EXERCISE OBJECTIVE: For the entries below, print exactly the lines between the line holding "- **The clock" and the line holding "- **Right in", inclusive, and nothing else.

Source data
·····

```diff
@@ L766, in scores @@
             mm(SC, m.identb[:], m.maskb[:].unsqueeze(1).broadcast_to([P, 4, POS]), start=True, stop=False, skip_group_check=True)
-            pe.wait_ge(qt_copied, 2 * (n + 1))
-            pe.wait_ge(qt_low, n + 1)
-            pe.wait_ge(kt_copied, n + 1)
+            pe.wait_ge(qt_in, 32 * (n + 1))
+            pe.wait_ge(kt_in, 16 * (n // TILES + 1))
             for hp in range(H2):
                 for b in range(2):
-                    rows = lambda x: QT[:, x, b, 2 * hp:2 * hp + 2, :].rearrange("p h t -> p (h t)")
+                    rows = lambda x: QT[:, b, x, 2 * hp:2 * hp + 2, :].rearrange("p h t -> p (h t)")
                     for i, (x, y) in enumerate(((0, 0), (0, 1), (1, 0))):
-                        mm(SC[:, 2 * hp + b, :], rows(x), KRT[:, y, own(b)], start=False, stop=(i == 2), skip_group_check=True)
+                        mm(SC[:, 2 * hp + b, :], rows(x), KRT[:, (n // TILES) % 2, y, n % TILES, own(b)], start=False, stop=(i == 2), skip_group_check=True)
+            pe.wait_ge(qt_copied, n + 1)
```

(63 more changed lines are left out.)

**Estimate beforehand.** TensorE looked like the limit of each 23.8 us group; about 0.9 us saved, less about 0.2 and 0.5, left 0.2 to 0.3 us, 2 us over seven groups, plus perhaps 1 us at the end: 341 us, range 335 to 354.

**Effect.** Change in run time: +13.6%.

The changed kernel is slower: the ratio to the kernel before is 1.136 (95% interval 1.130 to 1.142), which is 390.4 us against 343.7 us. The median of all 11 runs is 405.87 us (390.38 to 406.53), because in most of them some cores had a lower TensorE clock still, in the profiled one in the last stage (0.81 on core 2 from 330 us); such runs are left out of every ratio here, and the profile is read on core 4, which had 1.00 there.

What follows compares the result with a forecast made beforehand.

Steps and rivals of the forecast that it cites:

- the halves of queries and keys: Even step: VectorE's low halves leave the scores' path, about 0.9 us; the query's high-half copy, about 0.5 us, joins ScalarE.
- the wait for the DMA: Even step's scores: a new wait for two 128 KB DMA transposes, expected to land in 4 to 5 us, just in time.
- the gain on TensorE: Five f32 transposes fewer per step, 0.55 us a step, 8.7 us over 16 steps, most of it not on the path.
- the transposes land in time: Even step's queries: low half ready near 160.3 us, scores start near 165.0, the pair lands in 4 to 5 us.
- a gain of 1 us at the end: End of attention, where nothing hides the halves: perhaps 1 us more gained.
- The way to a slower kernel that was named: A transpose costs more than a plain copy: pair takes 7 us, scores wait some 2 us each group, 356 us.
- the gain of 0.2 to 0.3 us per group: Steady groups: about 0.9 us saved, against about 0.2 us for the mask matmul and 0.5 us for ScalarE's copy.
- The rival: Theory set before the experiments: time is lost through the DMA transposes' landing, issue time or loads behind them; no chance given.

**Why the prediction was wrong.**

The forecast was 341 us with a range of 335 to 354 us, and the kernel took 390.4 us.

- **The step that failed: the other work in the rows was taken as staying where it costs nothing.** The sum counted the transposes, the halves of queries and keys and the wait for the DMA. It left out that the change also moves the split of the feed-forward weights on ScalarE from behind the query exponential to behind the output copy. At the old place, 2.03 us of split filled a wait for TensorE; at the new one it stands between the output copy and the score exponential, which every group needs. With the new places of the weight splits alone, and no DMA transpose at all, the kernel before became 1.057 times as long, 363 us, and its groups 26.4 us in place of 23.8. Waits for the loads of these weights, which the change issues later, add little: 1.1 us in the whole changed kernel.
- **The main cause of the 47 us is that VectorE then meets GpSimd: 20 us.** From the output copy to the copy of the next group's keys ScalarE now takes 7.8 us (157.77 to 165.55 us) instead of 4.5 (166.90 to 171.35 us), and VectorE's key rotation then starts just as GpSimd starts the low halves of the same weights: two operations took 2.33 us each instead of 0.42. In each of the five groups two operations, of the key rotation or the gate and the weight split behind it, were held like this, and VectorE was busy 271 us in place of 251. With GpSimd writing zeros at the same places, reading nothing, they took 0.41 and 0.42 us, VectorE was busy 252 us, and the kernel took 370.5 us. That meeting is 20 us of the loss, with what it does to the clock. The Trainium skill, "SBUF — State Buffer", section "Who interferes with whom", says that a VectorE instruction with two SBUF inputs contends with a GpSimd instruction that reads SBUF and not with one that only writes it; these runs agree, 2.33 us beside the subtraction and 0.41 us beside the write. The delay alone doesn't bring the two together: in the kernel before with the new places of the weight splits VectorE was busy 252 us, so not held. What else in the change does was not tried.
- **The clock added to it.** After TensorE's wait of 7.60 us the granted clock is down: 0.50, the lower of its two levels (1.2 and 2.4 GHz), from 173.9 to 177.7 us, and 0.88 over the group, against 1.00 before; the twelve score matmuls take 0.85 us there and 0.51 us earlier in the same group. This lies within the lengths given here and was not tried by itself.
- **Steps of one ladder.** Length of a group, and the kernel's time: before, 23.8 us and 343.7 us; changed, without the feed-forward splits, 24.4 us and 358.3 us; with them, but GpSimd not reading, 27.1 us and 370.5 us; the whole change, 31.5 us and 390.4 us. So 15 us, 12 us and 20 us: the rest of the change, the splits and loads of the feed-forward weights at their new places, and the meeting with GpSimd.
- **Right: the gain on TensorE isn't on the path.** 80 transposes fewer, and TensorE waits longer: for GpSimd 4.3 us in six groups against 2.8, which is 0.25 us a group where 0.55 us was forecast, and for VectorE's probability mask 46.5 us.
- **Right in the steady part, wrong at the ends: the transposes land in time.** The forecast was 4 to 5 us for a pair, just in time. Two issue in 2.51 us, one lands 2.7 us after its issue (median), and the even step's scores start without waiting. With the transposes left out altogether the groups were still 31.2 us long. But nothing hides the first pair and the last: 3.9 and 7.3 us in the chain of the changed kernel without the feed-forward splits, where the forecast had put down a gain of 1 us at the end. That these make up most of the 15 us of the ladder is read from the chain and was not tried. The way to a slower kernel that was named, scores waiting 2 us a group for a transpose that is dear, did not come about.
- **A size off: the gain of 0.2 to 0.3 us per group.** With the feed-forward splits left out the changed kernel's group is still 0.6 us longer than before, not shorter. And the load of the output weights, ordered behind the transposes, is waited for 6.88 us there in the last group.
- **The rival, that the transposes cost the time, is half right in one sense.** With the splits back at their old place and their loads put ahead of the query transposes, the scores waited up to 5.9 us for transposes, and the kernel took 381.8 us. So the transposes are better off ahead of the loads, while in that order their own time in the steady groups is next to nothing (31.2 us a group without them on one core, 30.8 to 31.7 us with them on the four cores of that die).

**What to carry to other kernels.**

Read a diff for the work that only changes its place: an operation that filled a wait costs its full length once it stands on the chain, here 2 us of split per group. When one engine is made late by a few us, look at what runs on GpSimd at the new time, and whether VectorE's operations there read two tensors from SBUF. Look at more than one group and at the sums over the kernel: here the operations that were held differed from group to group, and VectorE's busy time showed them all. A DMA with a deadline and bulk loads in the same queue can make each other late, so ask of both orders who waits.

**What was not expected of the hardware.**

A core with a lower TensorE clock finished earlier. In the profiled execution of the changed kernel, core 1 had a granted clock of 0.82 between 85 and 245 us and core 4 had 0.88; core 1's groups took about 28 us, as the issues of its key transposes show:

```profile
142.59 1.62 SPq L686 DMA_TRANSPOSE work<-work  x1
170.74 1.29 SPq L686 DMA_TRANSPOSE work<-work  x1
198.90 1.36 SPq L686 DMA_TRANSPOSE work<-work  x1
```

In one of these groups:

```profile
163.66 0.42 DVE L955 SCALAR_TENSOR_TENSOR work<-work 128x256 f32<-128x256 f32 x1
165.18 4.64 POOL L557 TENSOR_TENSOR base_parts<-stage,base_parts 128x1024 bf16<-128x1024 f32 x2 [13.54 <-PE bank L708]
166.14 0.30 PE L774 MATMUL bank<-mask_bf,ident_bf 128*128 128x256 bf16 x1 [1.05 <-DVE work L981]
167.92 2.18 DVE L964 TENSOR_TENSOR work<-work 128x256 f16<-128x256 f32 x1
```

·····

EXERCISE SOLUTION:
- **The clock added to it.** After TensorE's wait of 7.60 us the granted clock is down: 0.50, the lower of its two levels (1.2 and 2.4 GHz), from 173.9 to 177.7 us, and 0.88 over the group, against 1.00 before; the twelve score matmuls take 0.85 us there and 0.51 us earlier in the same group. This lies within the lengths given here and was not tried by itself.
- **Steps of one ladder.** Length of a group, and the kernel's time: before, 23.8 us and 343.7 us; changed, without the feed-forward splits, 24.4 us and 358.3 us; with them, but GpSimd not reading, 27.1 us and 370.5 us; the whole change, 31.5 us and 390.4 us. So 15 us, 12 us and 20 us: the rest of the change, the splits and loads of the feed-forward weights at their new places, and the meeting with GpSimd.
- **Right: the gain on TensorE isn't on the path.** 80 transposes fewer, and TensorE waits longer: for GpSimd 4.3 us in six groups against 2.8, which is 0.25 us a group where 0.55 us was forecast, and for VectorE's probability mask 46.5 us.
- **Right in the steady part, wrong at the ends: the transposes land in time.** The forecast was 4 to 5 us for a pair, just in time. Two issue in 2.51 us, one lands 2.7 us after its issue (median), and the even step's scores start without waiting. With the transposes left out altogether the groups were still 31.2 us long. But nothing hides the first pair and the last: 3.9 and 7.3 us in the chain of the changed kernel without the feed-forward splits, where the forecast had put down a gain of 1 us at the end. That these make up most of the 15 us of the ladder is read from the chain and was not tried. The way to a slower kernel that was named, scores waiting 2 us a group for a transpose that is dear, did not come about.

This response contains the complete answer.